◆ Your goal
Look through the material and copy each line holding "moves".

◆ Data for the task
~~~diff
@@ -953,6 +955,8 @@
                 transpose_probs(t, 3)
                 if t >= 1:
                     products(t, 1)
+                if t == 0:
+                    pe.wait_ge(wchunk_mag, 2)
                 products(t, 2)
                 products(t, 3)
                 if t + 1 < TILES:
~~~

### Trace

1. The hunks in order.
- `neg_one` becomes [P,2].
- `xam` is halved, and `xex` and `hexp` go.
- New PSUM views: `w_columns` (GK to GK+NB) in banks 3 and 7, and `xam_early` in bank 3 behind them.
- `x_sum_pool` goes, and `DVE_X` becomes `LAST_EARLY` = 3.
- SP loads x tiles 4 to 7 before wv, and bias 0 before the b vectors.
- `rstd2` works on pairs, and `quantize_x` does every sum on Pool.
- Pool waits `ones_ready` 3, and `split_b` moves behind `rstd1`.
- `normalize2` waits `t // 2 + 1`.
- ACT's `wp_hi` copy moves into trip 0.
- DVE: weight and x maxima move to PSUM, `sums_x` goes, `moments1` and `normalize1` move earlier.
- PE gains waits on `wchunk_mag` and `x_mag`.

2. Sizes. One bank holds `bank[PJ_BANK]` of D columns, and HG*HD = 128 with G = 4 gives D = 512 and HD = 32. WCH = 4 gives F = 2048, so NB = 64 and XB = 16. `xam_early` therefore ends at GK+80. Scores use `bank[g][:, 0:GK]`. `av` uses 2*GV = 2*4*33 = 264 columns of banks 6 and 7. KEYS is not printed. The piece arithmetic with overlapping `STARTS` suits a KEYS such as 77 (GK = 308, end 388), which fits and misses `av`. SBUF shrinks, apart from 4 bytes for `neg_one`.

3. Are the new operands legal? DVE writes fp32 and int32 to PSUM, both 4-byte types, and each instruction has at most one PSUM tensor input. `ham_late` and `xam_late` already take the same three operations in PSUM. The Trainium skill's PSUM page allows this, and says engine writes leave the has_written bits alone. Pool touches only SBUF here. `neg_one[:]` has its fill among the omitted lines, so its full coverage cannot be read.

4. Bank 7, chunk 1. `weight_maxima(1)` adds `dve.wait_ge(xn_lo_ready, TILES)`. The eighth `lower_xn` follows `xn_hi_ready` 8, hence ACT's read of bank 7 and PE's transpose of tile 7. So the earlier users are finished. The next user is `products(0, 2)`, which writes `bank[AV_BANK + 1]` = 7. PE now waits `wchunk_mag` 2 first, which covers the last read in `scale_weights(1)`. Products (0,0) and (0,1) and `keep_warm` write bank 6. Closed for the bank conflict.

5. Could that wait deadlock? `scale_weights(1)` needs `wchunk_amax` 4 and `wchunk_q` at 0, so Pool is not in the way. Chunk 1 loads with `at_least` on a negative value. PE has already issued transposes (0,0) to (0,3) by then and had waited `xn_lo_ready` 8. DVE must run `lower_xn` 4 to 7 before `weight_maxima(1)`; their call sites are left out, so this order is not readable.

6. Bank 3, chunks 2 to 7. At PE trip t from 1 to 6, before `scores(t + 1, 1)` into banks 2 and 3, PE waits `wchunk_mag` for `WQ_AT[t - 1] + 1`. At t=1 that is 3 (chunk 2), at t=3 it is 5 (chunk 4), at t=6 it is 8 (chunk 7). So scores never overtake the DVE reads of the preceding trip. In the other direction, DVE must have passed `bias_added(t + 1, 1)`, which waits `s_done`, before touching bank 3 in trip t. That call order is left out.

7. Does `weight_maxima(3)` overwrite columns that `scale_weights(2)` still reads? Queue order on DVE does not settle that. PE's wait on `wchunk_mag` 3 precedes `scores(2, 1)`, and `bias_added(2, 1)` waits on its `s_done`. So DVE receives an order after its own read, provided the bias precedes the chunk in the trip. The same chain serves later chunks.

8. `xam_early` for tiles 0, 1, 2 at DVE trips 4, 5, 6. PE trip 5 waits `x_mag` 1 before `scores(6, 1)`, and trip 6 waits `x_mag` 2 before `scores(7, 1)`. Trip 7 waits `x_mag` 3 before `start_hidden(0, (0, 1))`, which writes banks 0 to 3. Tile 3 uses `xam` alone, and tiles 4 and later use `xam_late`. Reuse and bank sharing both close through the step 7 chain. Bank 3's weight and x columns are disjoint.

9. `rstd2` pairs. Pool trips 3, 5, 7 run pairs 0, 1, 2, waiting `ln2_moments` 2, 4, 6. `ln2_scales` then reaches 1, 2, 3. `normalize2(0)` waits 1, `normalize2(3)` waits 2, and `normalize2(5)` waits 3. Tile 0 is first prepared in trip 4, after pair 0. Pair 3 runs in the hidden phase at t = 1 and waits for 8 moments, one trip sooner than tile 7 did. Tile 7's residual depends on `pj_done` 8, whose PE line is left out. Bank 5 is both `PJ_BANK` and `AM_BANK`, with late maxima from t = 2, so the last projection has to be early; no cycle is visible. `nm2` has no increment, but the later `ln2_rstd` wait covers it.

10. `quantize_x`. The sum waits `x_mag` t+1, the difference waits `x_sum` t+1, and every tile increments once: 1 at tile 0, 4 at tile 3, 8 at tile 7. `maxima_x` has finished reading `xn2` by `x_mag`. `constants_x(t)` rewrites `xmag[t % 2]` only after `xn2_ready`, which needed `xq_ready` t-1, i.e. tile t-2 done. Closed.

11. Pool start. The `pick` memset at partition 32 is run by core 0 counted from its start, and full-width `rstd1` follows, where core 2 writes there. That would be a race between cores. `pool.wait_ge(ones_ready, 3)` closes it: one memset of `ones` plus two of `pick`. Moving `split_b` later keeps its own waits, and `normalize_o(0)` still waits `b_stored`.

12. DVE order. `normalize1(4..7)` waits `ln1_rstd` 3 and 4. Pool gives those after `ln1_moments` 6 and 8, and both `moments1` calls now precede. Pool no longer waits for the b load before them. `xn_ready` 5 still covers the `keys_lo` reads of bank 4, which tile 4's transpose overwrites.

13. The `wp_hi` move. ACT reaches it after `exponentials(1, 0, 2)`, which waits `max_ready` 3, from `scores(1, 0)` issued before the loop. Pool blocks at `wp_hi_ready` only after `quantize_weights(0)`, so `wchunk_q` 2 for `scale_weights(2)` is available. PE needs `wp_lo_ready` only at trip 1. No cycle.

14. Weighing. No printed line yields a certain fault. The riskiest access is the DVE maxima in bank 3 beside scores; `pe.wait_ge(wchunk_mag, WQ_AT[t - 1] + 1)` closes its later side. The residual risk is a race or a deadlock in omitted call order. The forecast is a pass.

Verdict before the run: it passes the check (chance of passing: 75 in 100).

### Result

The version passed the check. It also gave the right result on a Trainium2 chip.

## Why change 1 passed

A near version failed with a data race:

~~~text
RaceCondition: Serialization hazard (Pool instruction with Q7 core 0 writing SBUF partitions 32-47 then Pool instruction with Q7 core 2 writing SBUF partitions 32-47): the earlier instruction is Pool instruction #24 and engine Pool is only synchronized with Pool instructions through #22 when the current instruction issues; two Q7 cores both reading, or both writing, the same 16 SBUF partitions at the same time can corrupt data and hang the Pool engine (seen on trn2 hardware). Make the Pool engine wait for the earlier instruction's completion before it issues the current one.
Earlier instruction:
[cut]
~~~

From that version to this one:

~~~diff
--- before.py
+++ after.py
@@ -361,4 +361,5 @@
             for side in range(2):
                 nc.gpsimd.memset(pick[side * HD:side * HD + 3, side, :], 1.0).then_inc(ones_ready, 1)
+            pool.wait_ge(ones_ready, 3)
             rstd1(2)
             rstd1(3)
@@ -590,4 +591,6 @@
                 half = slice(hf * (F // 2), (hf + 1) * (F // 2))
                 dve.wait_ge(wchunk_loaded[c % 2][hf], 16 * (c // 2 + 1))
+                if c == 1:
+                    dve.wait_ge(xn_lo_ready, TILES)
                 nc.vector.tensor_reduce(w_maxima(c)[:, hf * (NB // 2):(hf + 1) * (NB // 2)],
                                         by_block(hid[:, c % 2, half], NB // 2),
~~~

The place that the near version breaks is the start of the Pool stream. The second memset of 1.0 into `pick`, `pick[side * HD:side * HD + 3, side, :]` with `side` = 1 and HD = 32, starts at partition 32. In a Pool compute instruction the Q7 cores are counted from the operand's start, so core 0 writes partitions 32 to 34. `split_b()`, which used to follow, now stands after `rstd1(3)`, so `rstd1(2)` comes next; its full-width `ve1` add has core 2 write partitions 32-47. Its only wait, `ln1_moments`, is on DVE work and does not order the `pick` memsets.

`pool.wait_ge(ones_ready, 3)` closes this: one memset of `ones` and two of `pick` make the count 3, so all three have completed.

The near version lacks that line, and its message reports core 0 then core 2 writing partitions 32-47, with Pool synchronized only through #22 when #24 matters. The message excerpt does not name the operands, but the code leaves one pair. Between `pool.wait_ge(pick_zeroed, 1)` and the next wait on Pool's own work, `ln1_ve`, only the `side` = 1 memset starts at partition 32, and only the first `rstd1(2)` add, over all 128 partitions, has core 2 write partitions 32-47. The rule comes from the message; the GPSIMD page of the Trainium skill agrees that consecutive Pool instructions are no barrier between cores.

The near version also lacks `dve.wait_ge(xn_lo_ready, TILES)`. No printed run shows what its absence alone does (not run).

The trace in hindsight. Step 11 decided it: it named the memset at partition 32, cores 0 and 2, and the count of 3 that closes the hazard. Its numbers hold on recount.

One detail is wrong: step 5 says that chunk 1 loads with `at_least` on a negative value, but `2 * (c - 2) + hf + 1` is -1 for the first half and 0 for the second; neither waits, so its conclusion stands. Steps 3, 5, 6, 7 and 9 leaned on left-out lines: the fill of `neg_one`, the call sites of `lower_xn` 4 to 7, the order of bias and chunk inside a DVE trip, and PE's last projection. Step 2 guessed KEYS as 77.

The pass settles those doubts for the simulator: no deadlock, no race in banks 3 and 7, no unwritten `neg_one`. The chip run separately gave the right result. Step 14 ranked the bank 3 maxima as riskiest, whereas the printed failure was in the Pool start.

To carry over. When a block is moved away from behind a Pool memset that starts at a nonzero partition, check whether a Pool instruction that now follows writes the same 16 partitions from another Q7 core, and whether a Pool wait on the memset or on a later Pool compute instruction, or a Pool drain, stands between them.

◆ Written solution
- Pool waits `ones_ready` 3, and `split_b` moves behind `rstd1`.
- ACT's `wp_hi` copy moves into trip 0.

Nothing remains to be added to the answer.